The project is not without rough edges. Error handling when a swap fails—for instance, if system RAM is exhausted—needs improvement. Currently, the daemon may crash, requiring a manual restart. Documentation is sparse, and the build process demands familiarity with C++ and CMake. But for early adopters, the payoff is substantial: a $200 used GPU can now behave like a mini AI server hosting multiple personalities.

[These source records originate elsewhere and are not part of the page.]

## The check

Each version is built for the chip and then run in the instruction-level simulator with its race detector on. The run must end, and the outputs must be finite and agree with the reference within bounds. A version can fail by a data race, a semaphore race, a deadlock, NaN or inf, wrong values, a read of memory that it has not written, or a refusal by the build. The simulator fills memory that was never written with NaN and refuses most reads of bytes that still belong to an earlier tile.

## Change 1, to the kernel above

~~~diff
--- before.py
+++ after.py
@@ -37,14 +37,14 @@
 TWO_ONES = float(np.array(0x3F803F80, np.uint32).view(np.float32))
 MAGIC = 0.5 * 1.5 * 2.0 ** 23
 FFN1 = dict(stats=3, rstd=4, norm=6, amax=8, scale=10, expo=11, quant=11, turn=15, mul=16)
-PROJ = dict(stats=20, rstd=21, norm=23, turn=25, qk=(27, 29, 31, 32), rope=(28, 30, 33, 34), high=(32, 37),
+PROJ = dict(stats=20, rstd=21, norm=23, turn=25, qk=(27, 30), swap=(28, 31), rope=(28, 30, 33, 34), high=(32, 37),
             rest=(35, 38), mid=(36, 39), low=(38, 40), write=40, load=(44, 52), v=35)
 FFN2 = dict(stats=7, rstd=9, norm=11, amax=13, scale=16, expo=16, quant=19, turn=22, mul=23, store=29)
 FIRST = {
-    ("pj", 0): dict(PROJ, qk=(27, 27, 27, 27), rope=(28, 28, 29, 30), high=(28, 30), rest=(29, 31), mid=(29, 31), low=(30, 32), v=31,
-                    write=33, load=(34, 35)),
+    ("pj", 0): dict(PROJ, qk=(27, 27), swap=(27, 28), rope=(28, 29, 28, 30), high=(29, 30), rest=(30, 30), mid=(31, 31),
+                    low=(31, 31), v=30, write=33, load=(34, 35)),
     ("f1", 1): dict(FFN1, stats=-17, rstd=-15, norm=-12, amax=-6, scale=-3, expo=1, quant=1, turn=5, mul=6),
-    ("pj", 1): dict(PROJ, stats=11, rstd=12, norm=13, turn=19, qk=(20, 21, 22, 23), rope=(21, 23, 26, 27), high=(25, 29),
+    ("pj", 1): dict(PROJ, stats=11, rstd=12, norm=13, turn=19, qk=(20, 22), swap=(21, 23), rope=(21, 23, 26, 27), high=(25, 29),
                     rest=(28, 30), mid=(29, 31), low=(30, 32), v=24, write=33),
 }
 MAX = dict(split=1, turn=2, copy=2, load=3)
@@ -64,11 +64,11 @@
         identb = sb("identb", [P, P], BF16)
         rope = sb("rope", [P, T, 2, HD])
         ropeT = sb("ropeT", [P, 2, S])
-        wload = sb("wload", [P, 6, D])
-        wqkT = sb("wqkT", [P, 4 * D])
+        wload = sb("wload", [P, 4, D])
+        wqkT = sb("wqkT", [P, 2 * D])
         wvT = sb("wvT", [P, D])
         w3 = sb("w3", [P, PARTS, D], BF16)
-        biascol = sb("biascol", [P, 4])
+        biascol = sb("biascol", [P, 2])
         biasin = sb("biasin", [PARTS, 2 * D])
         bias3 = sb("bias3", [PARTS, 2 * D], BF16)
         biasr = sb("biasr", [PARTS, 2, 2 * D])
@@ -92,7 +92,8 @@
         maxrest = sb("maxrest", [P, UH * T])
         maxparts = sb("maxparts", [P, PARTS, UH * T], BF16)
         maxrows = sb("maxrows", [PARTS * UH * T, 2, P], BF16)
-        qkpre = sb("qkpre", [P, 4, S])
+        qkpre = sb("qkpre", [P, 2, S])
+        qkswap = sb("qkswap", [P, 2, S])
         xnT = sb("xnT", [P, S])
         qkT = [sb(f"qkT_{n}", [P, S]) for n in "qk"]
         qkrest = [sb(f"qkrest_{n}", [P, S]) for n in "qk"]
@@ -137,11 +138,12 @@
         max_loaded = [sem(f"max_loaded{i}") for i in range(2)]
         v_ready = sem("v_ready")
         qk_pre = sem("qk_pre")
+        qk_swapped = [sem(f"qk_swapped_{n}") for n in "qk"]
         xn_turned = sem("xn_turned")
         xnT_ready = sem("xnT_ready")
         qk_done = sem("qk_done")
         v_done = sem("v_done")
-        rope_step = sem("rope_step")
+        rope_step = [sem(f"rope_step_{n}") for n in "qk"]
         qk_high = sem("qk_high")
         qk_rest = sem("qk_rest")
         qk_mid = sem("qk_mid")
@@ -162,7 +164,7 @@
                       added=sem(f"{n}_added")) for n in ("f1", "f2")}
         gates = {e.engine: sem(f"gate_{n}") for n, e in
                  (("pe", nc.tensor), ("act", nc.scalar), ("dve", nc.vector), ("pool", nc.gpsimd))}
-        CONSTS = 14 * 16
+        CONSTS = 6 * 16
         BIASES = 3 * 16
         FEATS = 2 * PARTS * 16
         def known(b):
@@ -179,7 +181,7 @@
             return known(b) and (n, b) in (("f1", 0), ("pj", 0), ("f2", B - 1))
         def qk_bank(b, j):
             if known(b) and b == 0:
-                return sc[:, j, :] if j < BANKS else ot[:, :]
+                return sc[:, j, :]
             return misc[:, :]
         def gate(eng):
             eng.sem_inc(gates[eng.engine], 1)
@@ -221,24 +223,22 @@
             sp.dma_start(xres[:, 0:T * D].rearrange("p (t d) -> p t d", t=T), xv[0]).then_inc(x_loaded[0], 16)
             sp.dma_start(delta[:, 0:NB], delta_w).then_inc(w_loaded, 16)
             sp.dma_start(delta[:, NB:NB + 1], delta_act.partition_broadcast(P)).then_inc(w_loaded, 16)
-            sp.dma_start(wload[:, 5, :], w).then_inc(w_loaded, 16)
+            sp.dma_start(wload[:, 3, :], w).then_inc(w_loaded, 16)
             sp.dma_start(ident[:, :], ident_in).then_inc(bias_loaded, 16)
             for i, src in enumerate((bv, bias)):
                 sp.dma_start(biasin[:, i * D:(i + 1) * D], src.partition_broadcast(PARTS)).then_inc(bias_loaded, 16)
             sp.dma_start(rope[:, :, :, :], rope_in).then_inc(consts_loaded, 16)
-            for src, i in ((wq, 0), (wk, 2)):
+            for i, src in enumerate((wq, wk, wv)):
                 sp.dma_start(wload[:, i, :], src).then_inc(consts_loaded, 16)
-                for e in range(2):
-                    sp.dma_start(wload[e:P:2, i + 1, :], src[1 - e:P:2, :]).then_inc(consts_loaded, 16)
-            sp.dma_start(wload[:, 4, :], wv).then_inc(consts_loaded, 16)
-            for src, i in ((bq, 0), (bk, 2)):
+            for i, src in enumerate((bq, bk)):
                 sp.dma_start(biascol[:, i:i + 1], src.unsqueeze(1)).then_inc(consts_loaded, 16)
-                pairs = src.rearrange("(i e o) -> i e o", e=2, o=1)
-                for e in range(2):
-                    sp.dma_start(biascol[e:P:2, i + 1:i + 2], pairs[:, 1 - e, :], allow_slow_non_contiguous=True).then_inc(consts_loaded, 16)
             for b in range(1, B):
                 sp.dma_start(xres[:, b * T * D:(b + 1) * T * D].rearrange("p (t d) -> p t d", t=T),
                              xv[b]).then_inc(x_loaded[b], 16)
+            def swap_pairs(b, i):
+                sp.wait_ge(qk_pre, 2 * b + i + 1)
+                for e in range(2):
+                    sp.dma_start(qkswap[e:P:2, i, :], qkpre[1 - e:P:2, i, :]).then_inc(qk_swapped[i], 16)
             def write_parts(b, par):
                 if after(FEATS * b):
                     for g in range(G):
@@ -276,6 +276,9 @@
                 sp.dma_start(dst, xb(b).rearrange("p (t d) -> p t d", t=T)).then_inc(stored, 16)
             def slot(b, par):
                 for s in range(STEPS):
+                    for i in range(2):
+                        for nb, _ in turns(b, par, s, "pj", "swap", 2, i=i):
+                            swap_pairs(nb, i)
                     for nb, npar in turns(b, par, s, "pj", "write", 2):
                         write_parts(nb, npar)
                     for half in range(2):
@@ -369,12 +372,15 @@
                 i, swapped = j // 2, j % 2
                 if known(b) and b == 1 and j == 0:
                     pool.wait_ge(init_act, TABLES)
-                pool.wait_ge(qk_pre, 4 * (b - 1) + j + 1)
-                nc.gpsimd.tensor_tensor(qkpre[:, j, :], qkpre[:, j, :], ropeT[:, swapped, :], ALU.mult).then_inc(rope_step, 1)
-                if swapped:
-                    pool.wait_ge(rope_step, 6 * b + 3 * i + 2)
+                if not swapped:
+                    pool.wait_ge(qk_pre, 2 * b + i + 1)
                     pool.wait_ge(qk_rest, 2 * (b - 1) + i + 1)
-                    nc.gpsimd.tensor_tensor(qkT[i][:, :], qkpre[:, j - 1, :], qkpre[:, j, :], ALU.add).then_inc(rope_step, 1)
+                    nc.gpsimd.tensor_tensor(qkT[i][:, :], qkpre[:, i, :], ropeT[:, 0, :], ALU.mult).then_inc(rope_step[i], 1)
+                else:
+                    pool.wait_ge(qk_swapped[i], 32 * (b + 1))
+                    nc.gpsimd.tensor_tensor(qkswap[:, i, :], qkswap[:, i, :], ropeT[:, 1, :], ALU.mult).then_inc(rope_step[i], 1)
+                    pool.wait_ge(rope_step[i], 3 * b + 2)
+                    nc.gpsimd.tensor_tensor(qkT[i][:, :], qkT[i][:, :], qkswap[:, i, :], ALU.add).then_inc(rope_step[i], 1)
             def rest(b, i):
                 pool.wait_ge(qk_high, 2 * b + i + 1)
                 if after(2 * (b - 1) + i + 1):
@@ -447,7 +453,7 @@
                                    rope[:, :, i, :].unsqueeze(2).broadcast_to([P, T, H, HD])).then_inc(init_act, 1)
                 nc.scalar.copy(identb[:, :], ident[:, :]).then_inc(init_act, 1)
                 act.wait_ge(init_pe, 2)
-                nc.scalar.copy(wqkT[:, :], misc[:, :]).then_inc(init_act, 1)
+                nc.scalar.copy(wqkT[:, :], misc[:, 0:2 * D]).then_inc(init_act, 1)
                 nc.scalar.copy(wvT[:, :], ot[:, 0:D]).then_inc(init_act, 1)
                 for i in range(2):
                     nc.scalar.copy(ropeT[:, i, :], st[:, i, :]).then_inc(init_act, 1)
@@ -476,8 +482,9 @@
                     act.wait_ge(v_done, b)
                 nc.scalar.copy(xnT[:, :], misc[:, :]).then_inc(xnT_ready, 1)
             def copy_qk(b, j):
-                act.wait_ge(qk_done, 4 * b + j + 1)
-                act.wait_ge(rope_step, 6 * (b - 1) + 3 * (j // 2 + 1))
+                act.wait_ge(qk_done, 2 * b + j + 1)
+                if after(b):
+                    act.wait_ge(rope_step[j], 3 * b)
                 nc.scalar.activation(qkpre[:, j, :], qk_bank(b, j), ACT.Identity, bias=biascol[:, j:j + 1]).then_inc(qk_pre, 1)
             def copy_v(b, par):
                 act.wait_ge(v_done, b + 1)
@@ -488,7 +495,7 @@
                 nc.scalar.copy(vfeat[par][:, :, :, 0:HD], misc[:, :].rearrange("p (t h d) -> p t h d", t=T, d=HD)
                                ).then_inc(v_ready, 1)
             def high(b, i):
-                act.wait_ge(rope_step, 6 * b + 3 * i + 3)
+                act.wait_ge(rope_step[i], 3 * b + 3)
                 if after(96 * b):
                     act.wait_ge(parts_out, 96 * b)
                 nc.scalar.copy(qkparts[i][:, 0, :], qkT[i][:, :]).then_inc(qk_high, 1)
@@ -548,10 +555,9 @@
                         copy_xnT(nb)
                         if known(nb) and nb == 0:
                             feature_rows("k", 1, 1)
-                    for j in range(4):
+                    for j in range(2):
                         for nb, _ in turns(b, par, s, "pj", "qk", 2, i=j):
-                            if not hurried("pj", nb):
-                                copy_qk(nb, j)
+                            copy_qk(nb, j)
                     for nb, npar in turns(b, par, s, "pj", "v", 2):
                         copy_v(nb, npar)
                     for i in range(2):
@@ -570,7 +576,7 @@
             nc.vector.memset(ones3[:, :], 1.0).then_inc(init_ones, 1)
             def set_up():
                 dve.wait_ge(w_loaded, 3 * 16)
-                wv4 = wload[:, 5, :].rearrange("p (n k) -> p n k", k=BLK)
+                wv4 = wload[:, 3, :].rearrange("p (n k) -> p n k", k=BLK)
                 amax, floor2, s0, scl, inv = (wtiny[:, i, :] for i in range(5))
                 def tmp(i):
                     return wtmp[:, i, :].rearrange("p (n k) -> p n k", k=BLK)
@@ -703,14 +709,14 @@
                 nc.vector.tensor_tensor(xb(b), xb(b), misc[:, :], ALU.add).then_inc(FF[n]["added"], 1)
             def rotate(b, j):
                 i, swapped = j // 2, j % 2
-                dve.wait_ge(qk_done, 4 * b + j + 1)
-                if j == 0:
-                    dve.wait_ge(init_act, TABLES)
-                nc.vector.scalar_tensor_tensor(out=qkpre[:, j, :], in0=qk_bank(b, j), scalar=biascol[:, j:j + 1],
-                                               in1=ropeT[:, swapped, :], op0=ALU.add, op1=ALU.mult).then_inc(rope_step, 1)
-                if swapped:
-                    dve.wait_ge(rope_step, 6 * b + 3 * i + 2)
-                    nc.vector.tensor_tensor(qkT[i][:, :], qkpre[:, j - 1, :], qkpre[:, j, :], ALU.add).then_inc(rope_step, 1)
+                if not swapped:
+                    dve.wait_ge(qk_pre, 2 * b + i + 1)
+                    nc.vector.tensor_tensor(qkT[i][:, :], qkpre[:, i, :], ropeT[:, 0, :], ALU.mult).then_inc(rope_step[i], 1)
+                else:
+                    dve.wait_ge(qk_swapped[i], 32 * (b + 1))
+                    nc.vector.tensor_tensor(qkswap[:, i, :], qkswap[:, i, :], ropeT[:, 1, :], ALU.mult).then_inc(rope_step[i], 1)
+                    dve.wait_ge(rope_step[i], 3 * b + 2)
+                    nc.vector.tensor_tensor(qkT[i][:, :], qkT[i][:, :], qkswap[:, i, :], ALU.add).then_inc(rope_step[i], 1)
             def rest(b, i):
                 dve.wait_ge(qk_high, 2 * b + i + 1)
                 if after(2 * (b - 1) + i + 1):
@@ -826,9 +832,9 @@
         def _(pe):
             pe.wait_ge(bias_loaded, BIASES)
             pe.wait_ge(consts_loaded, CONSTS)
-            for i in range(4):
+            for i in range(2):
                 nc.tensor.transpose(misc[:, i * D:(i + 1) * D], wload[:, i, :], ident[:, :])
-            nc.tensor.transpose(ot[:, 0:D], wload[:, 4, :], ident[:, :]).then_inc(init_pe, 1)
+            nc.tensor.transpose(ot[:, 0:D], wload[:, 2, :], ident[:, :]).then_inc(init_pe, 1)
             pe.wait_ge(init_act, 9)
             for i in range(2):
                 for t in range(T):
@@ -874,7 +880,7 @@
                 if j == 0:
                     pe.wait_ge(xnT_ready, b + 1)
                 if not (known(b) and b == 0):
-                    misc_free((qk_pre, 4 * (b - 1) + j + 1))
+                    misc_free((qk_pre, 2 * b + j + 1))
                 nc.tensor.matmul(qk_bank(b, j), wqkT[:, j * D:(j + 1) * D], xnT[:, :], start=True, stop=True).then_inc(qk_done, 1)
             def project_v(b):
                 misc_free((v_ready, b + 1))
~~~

In the end, lmxd is a clever engineering hack that turns a hard limitation into a manageable constraint. It doesn’t break the laws of physics; it simply acknowledges that not every agent needs to be constantly resident in VRAM. By marrying a precise memory ledger with fast context swapping, it opens a new frontier for local AI experimentation. For Windows users hungry to push their aging hardware further, lmxd might just be the most important open‑source tool they install this year.